A seamless, consistent, and accurate record to report processing calls for detecting anomalies in real time, the least manual intervention, and meaningful, real-time insights. Discover how record-to-report automation helps businesses achieve this.
As month-end approaches, CFOs and accountants across industries face immense pressure to ensure accurate and timely financial recording and reporting. With legacy accounting software in place, the struggle amplifies manifold as they find themselves in the maze of innumerable challenges. These include manual tasks and processes, follow-ups, slow financial closing, delayed decision-making due to a lack of real-time insights, siloed operations leading to poor user experience, and whatnot.
The only way businesses can solve these challenges is to automate the R2R process with autonomous accounting software that helps CFOs and accountants focus on what matters more and rely on automation and AI to detect anomalies in real time, automate tedious tasks, and deliver predictive insights for informed decision-making. In addition, they can also make financial close a proactive exercise with a record to report software identifying errors and rectifying them immediately, thereby cutting monthly close cycle time by 33%. Here are six ways AI-driven, record-to-report automation is emerging as a game changer for businesses.
● Reconciling and Matching Large Data Sets
Autonomous accounting software offers AI-driven rule discovery technology that automatically identifies and configures optimal matching rules, significantly reducing manual intervention. This helps businesses enable precise and efficient line-level transaction matching across multiple data sources, ensuring accurate and consistent reconciliation, streamlining financial close processes, and mitigating risks of human error. Additionally, AI assists businesses in unlocking up to 90% of transaction auto-match rates.
● AI/ML Driven Financial Task Automation
AI-powered tools driven by machine learning (ML) have transformed the record to report automation for tasks like data entry, transaction matching, and reconciliation. It leverages historical data, recognizing patterns and processing transactions at high speed and accuracy. The solution also automates bank and ERP data ingestion for bank reconciliation and automates data processing with little to no manual intervention, ensuring error-free and speedy reporting. In fact, the majority of businesses said that they were able to achieve a 90% accuracy rate using automated record-to-report software.
● Precise and Accurate Financial Reporting
AI algorithms help identify discrepancies and anomalies within vast datasets and effectively flag transactions that deviate from historical trends or patterns. This further helps reduce errors and enhance the integrity of financial statements. Additionally, autonomous accounting software offers AI-based identification of incorrect general ledger (GL) postings in the ERP data and also creates customizable, out-of-the-box reports and dashboards to enable businesses and stakeholders to get a bird’s view of potential omissions, errors, or misreporting in the source data.
Apart from this, autonomous accounting software provides features for automated journal entry preparation with just a one-time template setup. It also offers a highly customizable journal workflow that enables analysts and managers to track the progress and, in turn, take action and automate the posting of journal entries back to source ERP systems.
● Advanced Data Analysis
Automation of record-to-report processes helps analyze large volumes of data and employ predictive analytics and data mining techniques. AI identifies trends and patterns to provide meaningful insights into revenue forecasting, expense analysis, and better liquidity management. This helps accountants save time from automated data processing. The accounts team can then use this time to focus on other critical tasks during peak load like audit preparedness, adjustments, reporting, etc., thus further increasing the close efficiency.
● Predictive Financial Analytics
Autonomous accounting software, with the help of AI, analyzes historical financial data, market conditions, and other relevant external data sources and delivers forecasts with a high-level of accuracy and consistency. Additionally, the solution comes with self-serve analytics and allows accountants to track business-specific or any other type of custom metrics.

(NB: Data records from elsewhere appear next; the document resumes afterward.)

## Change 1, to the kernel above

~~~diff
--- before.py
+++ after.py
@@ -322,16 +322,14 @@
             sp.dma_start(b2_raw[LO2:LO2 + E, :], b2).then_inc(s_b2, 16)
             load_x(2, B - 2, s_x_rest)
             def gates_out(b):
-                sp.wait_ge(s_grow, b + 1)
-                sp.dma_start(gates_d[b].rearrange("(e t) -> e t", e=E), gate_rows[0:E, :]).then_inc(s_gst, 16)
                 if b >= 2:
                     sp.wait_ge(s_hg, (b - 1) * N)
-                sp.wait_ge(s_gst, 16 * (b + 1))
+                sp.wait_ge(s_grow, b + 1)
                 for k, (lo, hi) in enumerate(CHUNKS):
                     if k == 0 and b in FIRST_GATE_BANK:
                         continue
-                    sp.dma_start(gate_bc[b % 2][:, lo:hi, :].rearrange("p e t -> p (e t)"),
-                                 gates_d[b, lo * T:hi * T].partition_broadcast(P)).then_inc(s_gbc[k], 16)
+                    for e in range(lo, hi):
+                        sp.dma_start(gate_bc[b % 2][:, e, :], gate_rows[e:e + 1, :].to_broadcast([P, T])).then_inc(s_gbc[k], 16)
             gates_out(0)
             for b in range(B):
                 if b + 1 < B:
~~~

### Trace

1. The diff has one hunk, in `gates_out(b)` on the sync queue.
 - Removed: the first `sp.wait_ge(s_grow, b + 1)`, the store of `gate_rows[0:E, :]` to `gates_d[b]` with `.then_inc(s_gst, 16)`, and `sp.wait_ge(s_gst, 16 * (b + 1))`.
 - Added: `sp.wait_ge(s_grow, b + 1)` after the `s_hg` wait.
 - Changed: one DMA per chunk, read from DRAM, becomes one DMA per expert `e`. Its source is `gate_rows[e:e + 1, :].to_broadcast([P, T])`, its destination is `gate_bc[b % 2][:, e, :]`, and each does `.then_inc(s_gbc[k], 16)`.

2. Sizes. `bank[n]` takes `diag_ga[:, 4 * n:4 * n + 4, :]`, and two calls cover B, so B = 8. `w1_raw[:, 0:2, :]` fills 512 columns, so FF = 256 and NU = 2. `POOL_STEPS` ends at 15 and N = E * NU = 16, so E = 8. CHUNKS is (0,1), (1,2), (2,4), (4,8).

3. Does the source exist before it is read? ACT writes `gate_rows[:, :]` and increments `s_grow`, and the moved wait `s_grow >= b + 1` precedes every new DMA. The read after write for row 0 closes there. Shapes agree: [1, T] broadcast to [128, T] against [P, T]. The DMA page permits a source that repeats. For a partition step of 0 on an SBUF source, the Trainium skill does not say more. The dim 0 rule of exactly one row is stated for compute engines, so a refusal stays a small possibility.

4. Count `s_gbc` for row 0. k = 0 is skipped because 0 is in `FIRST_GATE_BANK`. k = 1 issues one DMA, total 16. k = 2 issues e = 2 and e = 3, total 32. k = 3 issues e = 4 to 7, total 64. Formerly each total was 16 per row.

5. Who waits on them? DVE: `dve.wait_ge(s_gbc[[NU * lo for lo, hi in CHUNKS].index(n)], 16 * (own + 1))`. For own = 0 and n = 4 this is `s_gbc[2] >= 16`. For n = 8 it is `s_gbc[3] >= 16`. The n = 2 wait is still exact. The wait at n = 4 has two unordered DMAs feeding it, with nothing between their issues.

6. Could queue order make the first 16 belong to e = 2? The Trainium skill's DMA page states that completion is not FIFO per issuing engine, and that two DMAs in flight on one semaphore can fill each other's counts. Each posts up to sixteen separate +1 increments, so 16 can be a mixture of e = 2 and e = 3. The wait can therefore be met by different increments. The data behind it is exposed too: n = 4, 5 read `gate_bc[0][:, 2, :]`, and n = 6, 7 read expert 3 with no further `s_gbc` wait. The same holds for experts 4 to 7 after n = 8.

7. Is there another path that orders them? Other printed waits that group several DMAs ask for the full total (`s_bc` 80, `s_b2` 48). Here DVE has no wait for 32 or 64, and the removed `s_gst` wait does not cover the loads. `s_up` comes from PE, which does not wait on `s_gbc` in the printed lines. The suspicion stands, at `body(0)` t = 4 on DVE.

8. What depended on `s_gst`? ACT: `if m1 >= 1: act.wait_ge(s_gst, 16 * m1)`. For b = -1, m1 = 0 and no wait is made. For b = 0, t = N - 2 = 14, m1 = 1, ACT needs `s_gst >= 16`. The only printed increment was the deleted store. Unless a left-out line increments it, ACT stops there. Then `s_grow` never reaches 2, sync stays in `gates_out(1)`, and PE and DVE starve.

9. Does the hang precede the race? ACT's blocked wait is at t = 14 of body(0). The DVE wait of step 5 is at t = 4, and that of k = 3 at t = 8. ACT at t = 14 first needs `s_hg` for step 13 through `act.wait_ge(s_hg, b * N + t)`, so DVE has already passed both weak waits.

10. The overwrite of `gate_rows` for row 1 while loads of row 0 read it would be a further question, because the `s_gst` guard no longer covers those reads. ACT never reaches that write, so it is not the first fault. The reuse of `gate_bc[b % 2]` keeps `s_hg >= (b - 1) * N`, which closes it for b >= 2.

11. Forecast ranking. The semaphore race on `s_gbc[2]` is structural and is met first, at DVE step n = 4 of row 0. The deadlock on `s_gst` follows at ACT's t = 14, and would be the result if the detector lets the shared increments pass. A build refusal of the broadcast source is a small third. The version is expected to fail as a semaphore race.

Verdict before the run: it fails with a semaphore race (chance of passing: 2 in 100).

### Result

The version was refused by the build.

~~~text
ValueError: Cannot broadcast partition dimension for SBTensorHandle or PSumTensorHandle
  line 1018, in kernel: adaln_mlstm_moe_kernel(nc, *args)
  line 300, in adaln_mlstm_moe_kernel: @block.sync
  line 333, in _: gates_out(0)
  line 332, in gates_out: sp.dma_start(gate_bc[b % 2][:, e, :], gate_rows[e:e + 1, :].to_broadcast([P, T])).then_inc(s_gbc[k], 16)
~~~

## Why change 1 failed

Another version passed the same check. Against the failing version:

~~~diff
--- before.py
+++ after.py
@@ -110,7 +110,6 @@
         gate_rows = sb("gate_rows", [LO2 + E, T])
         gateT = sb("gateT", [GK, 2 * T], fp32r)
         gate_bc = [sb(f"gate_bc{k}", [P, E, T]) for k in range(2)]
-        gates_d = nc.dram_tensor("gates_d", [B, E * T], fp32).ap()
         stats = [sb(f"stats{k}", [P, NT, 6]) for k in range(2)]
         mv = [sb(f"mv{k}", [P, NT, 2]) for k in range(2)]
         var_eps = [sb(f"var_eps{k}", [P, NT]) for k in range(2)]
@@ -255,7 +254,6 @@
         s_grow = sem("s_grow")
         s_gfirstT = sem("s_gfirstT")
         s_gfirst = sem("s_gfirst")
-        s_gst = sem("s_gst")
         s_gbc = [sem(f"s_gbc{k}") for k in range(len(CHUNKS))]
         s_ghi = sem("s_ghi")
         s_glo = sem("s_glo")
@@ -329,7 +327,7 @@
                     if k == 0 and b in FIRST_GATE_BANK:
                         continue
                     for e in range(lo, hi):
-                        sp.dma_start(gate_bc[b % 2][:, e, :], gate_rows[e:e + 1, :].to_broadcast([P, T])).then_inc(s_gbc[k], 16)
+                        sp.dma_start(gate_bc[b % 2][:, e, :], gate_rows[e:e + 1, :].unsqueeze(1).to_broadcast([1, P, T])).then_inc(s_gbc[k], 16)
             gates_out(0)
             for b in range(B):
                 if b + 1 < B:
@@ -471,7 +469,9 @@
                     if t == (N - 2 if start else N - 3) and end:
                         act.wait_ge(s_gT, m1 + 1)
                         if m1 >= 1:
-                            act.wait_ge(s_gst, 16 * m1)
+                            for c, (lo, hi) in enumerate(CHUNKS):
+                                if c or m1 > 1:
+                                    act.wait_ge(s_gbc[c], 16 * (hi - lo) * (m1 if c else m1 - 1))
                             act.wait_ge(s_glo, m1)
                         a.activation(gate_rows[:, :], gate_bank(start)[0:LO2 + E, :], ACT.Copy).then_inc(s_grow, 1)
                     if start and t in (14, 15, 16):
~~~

● Robust Anomaly Detection and Fraud Prevention
Anomaly management solution allows users to identify accounting ‘errors and omissions’ using AI. The record to report automation identifies errors by reviewing all current month-posted transactions and comparing them to the history of similar transactions. Similarly, the system detects omission by looking at the history of posted transactions and not finding a similar transaction in the current close month. Businesses later can get these anomalies as a worklist for the accountants’ review, almost like a real-time internal auditor.
In addition, the solution gives anomaly resolution in the form of automated corrective suggestions and anomaly workflows. It also corrects journal entries for some anomaly patterns to expedite the close process and increases an accountant’s productivity.
Accelerate Month-End Close With Automated Record To Report Software
Getting out-of-the-box features for the above capabilities is no cakewalk. These third-party integrations are not only fragile but also incur high costs and require heavy maintenance and reliance on the IT department. The right record to report software offers over 100 pre-configured close checklists and task templates to help you with quicker implementation of the solution. Moreover, your accounts and finance team can leverage Excel-like, easy-to-use templates for low-priority use cases, consolidate workflow management, automate journal posting, conduct daily revenue reconciliation, and more. Additionally, with record automation, you reduce days to close by almost 30% and increase efficiency by up to 40%.